INPUT RECORDS:
● ● ● ● ●

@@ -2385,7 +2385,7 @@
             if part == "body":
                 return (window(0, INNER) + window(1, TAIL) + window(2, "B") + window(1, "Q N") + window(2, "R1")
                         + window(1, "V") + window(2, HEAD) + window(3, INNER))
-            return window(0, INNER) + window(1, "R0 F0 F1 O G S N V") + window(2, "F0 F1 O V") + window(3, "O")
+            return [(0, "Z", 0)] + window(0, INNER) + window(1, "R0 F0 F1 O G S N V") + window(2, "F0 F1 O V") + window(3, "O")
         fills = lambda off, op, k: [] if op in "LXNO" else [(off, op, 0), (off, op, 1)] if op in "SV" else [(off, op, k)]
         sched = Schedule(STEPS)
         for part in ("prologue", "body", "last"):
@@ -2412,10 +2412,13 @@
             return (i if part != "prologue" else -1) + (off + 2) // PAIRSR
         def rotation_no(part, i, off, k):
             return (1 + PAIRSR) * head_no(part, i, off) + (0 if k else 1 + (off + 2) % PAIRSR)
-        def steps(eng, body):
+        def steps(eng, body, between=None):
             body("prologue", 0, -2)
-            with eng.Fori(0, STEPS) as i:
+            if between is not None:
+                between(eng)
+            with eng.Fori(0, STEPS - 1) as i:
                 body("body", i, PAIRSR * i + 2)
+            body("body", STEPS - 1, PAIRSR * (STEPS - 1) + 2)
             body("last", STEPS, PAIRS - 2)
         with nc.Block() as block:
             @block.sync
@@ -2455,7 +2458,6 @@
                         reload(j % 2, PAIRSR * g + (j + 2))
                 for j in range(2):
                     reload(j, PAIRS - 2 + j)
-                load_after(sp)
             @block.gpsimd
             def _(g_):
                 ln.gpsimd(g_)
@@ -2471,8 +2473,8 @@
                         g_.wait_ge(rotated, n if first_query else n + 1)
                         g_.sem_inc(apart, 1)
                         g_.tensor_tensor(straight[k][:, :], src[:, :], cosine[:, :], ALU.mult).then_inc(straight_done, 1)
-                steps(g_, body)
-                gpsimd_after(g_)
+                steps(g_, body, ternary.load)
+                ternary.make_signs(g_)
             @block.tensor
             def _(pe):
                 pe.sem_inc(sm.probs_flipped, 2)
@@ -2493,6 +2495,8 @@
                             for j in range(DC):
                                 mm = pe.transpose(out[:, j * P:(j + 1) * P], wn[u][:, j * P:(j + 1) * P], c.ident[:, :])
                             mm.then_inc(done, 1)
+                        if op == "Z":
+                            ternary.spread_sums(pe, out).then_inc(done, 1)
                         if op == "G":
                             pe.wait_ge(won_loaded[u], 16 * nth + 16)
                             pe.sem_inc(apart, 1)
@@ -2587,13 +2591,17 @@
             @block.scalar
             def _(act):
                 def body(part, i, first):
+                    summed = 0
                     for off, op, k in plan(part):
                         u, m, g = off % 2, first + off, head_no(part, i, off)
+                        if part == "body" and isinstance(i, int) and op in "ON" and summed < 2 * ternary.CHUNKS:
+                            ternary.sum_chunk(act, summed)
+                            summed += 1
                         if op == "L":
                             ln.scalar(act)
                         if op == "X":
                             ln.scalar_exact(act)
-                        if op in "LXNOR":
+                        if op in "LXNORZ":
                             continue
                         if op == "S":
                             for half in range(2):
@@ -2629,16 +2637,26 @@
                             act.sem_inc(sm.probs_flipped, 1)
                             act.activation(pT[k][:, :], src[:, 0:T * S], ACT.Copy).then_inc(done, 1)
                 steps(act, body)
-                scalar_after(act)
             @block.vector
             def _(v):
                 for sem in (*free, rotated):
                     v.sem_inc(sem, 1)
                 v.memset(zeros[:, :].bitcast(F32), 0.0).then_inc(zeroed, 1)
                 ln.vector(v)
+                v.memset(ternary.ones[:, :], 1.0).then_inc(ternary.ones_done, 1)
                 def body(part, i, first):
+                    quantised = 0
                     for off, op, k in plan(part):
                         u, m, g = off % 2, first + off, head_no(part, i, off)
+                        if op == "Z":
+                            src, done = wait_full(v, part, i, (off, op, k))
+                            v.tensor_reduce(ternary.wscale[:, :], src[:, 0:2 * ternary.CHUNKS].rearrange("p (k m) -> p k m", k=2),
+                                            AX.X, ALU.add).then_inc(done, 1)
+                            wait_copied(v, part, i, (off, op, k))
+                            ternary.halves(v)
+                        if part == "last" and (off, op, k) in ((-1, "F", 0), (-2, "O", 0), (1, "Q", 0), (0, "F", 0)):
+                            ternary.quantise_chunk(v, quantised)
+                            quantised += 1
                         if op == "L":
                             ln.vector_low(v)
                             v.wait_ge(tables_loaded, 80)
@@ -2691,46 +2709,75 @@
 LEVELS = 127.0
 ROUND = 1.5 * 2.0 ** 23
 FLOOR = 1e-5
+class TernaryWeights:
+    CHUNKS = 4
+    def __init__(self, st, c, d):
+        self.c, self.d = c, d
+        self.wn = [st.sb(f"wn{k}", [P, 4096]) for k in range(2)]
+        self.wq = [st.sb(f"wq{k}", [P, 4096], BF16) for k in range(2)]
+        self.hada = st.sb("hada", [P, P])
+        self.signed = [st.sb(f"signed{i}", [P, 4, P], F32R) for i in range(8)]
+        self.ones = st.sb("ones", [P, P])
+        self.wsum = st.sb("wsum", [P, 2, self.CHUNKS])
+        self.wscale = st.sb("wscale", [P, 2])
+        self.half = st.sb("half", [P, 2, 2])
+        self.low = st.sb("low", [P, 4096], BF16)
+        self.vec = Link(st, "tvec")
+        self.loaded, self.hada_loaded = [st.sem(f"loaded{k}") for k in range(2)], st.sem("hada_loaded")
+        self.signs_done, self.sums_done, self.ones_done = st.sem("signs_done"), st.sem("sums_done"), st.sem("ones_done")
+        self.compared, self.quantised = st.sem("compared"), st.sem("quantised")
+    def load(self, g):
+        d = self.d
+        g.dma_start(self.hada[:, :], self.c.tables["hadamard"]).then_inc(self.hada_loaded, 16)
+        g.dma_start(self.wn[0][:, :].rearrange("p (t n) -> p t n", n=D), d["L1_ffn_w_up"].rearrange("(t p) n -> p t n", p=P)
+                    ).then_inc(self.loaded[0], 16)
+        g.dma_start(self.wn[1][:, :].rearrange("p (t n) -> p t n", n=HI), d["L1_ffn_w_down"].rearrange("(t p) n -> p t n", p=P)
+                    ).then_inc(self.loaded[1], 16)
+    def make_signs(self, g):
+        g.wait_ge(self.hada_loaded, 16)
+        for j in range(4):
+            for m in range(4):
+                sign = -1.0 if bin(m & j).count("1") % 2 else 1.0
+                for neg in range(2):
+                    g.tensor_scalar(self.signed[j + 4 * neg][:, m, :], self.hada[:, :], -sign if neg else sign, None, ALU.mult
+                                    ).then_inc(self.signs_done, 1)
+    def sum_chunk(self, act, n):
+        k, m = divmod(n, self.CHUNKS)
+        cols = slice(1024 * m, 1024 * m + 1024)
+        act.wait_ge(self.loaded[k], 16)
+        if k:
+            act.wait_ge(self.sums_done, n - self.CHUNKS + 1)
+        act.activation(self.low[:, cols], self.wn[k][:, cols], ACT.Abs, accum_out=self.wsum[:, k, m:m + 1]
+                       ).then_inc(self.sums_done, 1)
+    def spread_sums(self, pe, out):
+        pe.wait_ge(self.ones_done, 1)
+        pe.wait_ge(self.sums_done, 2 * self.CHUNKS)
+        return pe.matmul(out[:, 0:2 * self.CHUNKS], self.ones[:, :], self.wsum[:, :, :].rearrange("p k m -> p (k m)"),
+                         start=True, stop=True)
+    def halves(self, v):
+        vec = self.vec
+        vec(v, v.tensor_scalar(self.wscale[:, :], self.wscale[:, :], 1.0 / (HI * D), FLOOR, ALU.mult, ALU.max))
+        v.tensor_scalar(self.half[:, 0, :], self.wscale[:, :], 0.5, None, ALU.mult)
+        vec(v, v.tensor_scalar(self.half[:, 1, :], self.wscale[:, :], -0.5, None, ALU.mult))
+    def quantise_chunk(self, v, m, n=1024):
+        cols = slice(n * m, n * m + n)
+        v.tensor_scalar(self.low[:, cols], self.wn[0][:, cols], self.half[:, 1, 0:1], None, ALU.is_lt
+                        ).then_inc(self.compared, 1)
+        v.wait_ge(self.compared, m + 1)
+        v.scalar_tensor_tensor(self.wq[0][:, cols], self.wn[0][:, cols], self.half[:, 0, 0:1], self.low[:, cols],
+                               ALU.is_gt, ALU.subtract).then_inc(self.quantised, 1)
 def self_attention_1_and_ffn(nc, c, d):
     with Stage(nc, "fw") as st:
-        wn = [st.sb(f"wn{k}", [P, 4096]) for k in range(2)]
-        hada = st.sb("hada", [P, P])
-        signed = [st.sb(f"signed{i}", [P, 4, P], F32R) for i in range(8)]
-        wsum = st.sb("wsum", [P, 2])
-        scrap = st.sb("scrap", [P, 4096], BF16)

● ● ● ● ●

YOUR INSTRUCTIONS: Begin with the line above that has "fills = lambda" and continue through the line that has "PAIRSR * i + 2)", setting each one down exactly. Stop there.

YOUR RESPONSE:
         fills = lambda off, op, k: [] if op in "LXNO" else [(off, op, 0), (off, op, 1)] if op in "SV" else [(off, op, k)]
         sched = Schedule(STEPS)
         for part in ("prologue", "body", "last"):
@@ -2412,10 +2412,13 @@
             return (i if part != "prologue" else -1) + (off + 2) // PAIRSR
         def rotation_no(part, i, off, k):
             return (1 + PAIRSR) * head_no(part, i, off) + (0 if k else 1 + (off + 2) % PAIRSR)
-        def steps(eng, body):
+        def steps(eng, body, between=None):
             body("prologue", 0, -2)
-            with eng.Fori(0, STEPS) as i:
+            if between is not None:
+                between(eng)
+            with eng.Fori(0, STEPS - 1) as i:
                 body("body", i, PAIRSR * i + 2)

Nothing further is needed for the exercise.